A natural law of racial ‘decay’ explained the decrease of the Maori as a phenomenon occurring prior to and independently of colonisation; the

colonists in New Zealand were thus not so much displacing the Maori as replacing them. Johannes Andersen succinctly expressed this idea in his 1906 Christchurch Exhibition Ode: ‘Ye were dying ere we came!’ 8 The idea of racial decay was thus quite different from that of displacement by competition between races. Although this idea is often labelled as ‘Social Darwinism’, it was expressed long before Darwin.
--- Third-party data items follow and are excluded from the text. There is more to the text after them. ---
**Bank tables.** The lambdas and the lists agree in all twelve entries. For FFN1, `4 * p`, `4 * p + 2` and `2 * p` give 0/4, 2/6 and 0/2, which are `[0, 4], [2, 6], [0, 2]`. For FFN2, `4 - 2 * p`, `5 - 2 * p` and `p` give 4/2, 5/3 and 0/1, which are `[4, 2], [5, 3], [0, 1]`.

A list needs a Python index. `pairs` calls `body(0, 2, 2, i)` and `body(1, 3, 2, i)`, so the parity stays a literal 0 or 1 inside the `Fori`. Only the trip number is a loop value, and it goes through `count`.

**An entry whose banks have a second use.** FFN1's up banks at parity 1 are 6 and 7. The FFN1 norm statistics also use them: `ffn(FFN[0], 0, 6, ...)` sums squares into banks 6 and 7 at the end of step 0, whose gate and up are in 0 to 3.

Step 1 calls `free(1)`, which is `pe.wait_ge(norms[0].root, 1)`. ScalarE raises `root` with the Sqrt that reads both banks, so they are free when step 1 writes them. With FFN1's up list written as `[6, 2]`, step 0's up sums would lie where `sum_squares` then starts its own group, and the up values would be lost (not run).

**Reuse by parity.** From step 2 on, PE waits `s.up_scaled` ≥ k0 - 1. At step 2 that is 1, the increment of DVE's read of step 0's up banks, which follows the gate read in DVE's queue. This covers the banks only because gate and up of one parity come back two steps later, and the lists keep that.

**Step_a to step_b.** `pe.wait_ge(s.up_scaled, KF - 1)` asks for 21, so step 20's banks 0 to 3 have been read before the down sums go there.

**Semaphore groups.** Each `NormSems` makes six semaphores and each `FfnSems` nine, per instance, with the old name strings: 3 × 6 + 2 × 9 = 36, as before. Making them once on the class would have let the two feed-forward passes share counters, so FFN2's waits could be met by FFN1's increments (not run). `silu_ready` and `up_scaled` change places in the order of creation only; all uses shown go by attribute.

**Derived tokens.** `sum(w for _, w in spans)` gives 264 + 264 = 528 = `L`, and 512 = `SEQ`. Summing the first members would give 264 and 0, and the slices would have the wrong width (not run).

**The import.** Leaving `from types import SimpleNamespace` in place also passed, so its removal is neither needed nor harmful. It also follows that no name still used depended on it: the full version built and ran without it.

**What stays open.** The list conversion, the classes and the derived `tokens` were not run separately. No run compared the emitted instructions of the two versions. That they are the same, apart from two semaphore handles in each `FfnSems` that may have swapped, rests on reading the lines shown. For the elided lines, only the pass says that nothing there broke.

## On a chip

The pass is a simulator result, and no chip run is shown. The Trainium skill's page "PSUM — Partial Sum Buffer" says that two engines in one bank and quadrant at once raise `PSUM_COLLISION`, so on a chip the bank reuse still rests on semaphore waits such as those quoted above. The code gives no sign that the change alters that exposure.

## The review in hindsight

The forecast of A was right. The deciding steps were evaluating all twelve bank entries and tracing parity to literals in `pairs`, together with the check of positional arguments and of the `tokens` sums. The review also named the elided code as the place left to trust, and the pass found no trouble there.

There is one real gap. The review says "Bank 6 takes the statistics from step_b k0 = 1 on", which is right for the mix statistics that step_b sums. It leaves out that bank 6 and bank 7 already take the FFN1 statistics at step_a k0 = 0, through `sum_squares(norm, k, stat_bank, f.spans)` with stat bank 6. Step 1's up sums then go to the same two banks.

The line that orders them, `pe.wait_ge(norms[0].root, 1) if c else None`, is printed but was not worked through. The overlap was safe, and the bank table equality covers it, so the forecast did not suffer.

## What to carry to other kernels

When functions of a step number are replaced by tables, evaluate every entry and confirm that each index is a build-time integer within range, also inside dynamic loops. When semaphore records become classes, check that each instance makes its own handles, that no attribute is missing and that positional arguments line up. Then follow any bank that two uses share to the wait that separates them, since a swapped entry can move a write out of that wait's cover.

To give a New Zealand example, Ernest Dieffenbach in 1843, as well as invoking ‘the design of Providence’, also saw the decline of the Maori race in terms of competitive struggle: It may be that it is one of Natures eternal laws that some races of men, like the different kinds of organic beings, plants, and animals, stand in opposition to each other; that is to say, where one race begins to spread and increase, the other, which is perhaps less vigorous and less durable, dies off. 9

From the time Darwins The Origin of Species was published in 1859 ‘the struggle for existence’ and ‘survival of the fittest’ became popular catch-phrases. Darwin avoided discussion of competition between human races in The Origin of Species, but he did include the displacement of New Zealand native plants and animals among his evidence for natural selection or ‘the preservation of favoured races in the struggle for life’. 10 The New Zealand philosophical societies were even more reticent; any discussion of Darwin’s idea of natural selection was avoided or suppressed until the 1890 s, and even then concentrated more on native plants and animals rather than people. For instance, in 1918 E.F. Hawthorne gave a Darwinian explanation of the ‘law’ of displacement of native species:

It is a fact well known to naturalists that animals and plants of the Southern Hemisphere are almost invariably beaten in the struggle for existence when brought into competition with the living productions of the Northern Hemisphere. The latter have been evolved in a harder school than the former, and the southern forms have but a poor chance of survival against their hardier and more vigorous rivals from the north. We in New Zealand have already seen this law in operation: witness the fate of so many of our beautiful native birds.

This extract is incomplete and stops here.